Financial risks may be different. Much like companies centralize foreign exchange or interest-rate risk within treasury and take ownership away (or share it) with the businesses, additional risks that are principally financial in nature or where risk mitigation is conducted via financial instruments or other financial market mechanisms arguably should follow suit.
These financial risks, not owned entirely by the businesses, both call for a “chief risk officer” and do not violate the first ERM principle that business risks should not have owners outside the business. The financial risk owners can offer advice and counsel on non-financial risks, in order to better mitigate them, but they should not own the risks.
The risk school
Many companies have developed training and education modules to bring managers and executives up to speed on how to identify, assess, manage and mitigate risks. But IBM is taking training one step further to connect with future risk managers by working with universities that have MBA programs focused on risk management. “The teams working on this are very excited about it,” according to Ms. Ruderman.
Within IBM the Risk Management team targets different groups to train on risk management concepts. Ms. Ruderman cited an example of 60 people being trained on pricing. As a result of the Risk Management team’s influence, the curriculum now includes risk management and how that can help identify enterprise risks associated with the pricing process.
next steps
While IBM has made significant strides toward rolling out Risk Management into the infrastructure of the overall organization, more effort remains with several priorities for 2010 beginning with improvements to the risk assessment methodologies and tools. The particular objective is, “to create metrics that drive proactive responses rather than reactive ones,” stated Ms. Ruderman.
The company also wants to see risk management more integrated into business strategy and execution, particularly as it relates to emerging risks. Finally, the Risk Management leadership wants to see risk management knowledge become so institutionalized that it is integrated with business performance management.

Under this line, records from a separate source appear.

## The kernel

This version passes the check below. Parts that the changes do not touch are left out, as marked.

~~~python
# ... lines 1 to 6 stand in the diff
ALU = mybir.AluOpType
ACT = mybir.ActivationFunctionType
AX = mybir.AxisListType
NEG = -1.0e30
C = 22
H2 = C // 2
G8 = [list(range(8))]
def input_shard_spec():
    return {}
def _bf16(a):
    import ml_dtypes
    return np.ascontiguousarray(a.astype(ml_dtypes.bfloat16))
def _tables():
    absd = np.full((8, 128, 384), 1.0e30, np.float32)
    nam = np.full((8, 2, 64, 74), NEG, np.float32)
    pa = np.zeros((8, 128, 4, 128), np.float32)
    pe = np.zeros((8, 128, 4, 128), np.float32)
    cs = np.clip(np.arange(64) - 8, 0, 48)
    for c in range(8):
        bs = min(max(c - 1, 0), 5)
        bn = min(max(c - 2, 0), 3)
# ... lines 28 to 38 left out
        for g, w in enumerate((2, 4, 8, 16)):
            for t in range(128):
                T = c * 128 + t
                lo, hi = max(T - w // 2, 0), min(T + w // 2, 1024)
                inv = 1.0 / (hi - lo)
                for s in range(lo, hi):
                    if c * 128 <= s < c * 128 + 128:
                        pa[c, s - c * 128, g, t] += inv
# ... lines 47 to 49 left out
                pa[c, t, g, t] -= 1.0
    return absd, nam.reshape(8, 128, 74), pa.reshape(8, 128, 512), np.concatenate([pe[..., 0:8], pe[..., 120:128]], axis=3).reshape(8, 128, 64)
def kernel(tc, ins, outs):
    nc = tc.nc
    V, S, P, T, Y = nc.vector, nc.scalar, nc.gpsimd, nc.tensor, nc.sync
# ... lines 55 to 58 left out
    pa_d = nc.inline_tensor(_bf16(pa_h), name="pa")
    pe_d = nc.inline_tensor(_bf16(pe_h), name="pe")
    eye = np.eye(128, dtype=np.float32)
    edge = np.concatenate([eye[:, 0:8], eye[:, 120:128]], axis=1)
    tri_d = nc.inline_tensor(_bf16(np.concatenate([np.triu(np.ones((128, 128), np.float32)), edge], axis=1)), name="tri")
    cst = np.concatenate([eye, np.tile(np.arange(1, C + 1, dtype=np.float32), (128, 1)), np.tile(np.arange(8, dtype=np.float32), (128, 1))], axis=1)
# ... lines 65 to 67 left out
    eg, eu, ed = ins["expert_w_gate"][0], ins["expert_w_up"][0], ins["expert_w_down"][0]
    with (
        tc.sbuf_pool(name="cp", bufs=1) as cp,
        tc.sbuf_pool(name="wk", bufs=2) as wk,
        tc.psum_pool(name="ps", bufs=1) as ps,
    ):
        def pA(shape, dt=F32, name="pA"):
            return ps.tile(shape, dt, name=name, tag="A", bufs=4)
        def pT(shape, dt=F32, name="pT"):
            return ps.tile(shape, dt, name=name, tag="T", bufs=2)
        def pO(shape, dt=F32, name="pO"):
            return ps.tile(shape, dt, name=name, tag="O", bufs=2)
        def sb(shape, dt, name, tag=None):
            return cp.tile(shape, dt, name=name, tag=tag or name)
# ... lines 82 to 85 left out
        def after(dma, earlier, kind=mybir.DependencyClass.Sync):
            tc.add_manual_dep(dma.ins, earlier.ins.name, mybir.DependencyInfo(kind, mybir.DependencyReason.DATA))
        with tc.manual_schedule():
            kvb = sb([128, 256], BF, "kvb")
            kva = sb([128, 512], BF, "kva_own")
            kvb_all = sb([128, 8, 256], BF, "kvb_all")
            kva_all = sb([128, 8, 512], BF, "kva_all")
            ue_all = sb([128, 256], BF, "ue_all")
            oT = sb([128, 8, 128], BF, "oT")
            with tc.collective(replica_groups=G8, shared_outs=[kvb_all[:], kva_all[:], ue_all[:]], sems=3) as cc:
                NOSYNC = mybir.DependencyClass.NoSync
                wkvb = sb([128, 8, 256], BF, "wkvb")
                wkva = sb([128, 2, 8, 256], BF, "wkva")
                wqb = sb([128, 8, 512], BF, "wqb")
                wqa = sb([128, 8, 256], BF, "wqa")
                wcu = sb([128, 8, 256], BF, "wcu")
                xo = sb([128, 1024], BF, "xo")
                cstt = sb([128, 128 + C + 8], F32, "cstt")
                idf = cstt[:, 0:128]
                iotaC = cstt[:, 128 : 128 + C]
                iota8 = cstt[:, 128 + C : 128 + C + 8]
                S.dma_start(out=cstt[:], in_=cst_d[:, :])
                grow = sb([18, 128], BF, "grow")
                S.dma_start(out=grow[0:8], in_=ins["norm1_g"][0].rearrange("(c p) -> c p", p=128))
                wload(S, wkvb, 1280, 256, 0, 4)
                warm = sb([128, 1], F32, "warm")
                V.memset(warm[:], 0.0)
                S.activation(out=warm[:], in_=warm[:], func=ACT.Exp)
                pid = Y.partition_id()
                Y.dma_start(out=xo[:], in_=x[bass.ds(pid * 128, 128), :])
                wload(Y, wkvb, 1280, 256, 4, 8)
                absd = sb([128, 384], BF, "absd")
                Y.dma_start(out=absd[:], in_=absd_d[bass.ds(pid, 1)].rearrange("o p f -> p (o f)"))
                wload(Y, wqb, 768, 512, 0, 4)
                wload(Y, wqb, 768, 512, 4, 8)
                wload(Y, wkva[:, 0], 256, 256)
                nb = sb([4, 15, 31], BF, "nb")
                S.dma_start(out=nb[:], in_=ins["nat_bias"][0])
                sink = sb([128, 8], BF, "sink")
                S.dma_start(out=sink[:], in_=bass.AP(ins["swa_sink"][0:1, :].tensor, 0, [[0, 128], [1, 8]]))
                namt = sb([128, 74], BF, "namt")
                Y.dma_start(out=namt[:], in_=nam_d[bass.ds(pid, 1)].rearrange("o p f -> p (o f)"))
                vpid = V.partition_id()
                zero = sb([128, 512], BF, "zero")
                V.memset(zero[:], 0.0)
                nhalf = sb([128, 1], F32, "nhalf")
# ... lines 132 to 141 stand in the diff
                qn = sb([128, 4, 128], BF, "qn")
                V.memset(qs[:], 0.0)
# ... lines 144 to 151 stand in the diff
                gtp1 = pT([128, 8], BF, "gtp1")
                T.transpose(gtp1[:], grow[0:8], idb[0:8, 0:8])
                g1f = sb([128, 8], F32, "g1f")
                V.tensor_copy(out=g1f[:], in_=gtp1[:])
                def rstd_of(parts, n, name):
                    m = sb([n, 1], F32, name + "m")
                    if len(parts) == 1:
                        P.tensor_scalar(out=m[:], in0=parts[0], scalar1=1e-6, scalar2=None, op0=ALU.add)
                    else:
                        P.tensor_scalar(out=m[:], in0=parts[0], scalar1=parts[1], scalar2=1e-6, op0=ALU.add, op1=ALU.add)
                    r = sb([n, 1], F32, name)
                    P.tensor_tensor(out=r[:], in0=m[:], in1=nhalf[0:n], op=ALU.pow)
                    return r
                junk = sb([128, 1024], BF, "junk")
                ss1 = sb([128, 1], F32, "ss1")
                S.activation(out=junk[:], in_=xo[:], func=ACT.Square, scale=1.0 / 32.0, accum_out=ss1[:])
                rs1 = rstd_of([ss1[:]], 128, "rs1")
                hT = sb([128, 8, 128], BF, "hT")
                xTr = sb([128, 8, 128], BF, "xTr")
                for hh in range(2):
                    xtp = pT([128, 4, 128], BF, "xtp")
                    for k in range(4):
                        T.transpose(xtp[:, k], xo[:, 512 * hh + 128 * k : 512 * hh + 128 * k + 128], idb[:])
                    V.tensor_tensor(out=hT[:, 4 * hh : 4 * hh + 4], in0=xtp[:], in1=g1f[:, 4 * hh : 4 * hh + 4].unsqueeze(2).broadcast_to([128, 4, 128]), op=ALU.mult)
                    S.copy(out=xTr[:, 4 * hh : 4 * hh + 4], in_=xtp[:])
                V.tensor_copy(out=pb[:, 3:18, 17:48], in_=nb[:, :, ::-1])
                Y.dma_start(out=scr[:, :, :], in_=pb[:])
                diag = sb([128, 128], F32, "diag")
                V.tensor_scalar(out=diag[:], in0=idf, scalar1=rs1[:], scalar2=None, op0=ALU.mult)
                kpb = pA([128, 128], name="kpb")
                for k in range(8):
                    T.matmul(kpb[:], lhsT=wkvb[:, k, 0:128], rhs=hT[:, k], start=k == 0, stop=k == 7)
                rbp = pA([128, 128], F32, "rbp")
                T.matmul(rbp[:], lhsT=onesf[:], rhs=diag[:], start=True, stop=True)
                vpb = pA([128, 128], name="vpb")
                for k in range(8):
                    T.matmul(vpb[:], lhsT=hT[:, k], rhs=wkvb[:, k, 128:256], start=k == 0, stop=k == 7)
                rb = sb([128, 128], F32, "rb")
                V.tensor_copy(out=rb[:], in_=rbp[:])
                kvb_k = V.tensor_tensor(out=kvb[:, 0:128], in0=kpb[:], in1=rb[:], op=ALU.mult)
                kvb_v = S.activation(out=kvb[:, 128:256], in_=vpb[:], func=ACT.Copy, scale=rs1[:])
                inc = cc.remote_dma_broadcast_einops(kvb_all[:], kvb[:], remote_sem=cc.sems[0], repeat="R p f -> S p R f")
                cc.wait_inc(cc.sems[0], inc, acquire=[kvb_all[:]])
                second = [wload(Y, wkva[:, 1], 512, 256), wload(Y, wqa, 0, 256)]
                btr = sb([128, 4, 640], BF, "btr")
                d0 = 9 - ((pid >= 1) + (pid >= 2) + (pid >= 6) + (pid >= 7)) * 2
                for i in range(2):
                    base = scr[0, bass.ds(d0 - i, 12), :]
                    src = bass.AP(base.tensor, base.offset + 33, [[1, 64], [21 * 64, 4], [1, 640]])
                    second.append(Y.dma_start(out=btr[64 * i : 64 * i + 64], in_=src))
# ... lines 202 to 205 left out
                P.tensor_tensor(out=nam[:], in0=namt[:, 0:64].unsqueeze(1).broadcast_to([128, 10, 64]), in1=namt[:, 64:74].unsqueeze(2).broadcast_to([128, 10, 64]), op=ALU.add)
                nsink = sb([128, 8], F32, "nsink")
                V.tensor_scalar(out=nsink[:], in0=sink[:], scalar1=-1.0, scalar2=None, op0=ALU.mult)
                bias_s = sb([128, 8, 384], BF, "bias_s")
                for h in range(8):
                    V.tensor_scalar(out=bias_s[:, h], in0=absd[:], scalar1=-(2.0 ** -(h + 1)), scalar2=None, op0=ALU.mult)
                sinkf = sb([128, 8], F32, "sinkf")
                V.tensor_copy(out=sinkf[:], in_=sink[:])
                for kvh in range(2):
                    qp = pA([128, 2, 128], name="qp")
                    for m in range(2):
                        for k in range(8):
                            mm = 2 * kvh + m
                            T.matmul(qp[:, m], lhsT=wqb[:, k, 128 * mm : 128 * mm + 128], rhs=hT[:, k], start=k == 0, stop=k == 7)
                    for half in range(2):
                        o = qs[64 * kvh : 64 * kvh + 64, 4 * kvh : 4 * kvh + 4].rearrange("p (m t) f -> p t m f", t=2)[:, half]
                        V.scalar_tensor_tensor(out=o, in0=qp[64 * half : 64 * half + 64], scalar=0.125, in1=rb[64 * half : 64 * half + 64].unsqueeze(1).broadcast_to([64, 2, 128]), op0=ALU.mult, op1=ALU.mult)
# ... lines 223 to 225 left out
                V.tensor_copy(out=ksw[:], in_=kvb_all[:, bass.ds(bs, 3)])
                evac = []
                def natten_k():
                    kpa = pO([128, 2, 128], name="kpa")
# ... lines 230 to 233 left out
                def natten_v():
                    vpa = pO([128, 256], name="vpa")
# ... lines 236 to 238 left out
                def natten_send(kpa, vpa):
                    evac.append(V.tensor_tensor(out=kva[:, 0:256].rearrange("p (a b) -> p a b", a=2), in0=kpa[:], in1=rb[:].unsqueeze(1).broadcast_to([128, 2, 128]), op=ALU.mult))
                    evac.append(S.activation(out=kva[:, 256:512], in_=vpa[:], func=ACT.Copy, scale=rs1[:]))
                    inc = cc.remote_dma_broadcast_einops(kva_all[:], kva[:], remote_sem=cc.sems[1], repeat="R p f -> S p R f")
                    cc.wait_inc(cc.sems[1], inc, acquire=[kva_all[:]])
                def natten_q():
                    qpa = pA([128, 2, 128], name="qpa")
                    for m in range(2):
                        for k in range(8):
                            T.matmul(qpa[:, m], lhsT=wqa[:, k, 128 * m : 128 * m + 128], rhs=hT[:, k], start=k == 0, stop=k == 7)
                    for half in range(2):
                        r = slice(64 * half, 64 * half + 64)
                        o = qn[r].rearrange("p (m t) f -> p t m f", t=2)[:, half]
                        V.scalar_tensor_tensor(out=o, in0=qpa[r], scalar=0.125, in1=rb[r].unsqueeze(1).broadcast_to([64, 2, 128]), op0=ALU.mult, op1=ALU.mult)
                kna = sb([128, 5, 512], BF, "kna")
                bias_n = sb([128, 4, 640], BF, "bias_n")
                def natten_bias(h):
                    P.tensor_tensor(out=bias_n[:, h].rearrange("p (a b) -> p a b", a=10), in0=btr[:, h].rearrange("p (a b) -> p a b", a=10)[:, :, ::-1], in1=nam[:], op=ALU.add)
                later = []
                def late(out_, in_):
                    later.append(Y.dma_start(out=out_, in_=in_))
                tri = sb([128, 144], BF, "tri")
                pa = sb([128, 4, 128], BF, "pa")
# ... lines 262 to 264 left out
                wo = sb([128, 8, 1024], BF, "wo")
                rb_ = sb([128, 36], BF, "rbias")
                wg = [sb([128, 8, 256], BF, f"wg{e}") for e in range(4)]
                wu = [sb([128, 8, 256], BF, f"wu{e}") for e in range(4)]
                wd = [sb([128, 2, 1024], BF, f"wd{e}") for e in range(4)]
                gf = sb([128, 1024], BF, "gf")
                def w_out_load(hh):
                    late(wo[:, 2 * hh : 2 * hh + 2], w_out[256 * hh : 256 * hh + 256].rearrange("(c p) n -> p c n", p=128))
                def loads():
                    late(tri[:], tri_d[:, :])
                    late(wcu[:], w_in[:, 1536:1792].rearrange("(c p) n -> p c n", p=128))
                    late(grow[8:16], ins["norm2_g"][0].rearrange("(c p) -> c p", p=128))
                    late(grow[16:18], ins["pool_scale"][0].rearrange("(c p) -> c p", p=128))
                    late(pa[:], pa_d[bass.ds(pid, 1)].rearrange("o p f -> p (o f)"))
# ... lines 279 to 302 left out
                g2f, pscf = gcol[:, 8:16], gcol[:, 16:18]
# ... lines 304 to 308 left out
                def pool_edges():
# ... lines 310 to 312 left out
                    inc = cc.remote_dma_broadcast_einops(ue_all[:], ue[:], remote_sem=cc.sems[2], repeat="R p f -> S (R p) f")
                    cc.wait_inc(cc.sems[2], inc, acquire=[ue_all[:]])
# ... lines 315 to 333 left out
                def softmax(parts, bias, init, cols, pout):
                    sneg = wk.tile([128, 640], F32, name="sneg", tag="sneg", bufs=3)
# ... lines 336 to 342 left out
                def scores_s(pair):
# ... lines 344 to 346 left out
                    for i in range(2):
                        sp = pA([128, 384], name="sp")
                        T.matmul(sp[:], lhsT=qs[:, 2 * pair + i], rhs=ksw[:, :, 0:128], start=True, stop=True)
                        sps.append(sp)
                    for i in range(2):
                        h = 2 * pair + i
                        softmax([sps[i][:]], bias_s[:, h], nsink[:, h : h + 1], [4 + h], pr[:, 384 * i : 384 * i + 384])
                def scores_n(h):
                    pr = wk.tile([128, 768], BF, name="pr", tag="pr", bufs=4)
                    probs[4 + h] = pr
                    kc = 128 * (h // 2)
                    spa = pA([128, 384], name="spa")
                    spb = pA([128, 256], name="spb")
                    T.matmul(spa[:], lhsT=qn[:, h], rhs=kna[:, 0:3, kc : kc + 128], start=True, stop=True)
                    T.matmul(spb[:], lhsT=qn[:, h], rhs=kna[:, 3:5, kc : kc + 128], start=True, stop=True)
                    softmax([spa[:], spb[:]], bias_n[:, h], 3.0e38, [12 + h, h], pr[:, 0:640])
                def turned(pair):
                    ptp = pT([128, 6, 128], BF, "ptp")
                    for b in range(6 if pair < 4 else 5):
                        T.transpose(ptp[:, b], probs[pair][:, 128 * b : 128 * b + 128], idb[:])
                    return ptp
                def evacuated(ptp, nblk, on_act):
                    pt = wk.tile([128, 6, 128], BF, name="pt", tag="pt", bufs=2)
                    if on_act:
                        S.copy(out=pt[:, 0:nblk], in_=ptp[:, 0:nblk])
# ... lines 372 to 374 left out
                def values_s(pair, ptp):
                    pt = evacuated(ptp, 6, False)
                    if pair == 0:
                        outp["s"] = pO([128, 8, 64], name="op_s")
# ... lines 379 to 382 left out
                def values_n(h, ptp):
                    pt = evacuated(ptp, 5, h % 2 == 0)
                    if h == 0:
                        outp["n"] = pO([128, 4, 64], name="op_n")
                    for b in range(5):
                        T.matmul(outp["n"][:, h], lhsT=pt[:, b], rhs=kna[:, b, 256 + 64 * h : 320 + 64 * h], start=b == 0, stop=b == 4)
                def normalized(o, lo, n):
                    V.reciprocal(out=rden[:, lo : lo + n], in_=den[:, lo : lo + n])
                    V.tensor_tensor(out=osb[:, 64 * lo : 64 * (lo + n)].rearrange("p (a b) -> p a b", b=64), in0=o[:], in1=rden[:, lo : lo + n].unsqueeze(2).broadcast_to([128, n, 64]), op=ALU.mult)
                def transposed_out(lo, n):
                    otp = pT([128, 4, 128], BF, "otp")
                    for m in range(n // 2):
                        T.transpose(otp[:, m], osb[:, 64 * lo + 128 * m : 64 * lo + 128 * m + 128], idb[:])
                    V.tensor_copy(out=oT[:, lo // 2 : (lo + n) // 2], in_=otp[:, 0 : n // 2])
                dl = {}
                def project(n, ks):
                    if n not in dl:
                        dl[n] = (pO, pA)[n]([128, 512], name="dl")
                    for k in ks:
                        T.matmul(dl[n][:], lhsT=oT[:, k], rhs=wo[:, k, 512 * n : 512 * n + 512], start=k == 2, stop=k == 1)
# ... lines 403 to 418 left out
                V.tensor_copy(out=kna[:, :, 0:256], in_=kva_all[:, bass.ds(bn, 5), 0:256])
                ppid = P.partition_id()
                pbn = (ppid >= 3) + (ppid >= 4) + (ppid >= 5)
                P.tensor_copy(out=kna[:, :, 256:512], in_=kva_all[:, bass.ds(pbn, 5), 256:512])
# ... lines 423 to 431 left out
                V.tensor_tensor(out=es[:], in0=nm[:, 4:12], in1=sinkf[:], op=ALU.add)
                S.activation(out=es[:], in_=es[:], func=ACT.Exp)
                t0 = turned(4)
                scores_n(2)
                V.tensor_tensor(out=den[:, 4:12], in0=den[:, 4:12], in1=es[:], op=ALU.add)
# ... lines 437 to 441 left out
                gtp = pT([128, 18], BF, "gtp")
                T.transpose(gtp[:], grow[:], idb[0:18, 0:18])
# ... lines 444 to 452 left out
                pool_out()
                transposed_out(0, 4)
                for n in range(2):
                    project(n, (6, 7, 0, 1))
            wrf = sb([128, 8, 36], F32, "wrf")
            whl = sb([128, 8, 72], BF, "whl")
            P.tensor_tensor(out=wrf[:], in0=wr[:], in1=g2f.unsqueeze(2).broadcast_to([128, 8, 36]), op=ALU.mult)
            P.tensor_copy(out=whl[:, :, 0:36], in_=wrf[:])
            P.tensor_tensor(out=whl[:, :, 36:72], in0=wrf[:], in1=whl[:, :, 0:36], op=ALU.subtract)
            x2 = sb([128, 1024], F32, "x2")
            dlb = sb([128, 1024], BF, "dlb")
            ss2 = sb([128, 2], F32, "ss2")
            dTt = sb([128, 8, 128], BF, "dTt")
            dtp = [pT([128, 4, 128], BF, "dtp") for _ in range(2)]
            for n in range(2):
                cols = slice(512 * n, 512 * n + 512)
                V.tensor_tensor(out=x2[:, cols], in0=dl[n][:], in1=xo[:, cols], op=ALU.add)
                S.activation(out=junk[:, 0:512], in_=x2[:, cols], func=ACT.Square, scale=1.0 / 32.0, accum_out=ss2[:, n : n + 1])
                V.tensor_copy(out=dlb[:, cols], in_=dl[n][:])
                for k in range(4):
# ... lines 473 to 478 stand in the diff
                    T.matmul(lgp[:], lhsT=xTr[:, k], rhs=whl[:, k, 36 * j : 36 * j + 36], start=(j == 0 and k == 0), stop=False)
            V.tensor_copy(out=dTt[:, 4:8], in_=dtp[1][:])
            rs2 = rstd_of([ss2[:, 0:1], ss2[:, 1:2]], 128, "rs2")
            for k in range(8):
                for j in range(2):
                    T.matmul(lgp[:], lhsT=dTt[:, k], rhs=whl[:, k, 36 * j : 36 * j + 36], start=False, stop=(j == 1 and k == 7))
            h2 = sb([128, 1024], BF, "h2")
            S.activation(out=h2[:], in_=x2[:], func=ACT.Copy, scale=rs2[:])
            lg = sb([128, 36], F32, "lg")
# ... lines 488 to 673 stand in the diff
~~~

All this is ambitious, but achievable in IBM’s view. It also underscores how non-financial companies can move forward fast with ERM programs that few others can top.
Drawing the Risk Lines
One of the challenges for any organization grappling with ERM is determining what authority and accountability should exist for different types of risks and different locations of risk.
The conventional thinking is that all risk accountability should be held by the risk owner. The role of the ERM team is simply to educate those owners on how to identify and manage those risks and to develop and deploy tools that optimally enable those activities. But, what authority should the ERM team have over risks they deem are not being dealt with adequately?
An example was posed by one of the members of The Corporate ERM Group to Ms. Ruderman. “If Human Resources is having a serious talent retention problem in another country, can they approach the CFRO for consultation?” the member asked. Answer: “Yes, but the general manager and HR team of that country ultimately owns that problem,” as Ms. Ruderman said.
“Should the CFRO flag the problem if no one else does?” the member asked. Ms. Ruderman replied: “If it is an enterprise risk, the CFRO has the authority to request the risk owner to review the risk at an ERM steering committee meeting or to even recommend to the CFO that the risk be presented to the audit committee or in some cases the full board. But if it’s not deemed an enterprise risk, the CFRO will not call it out.”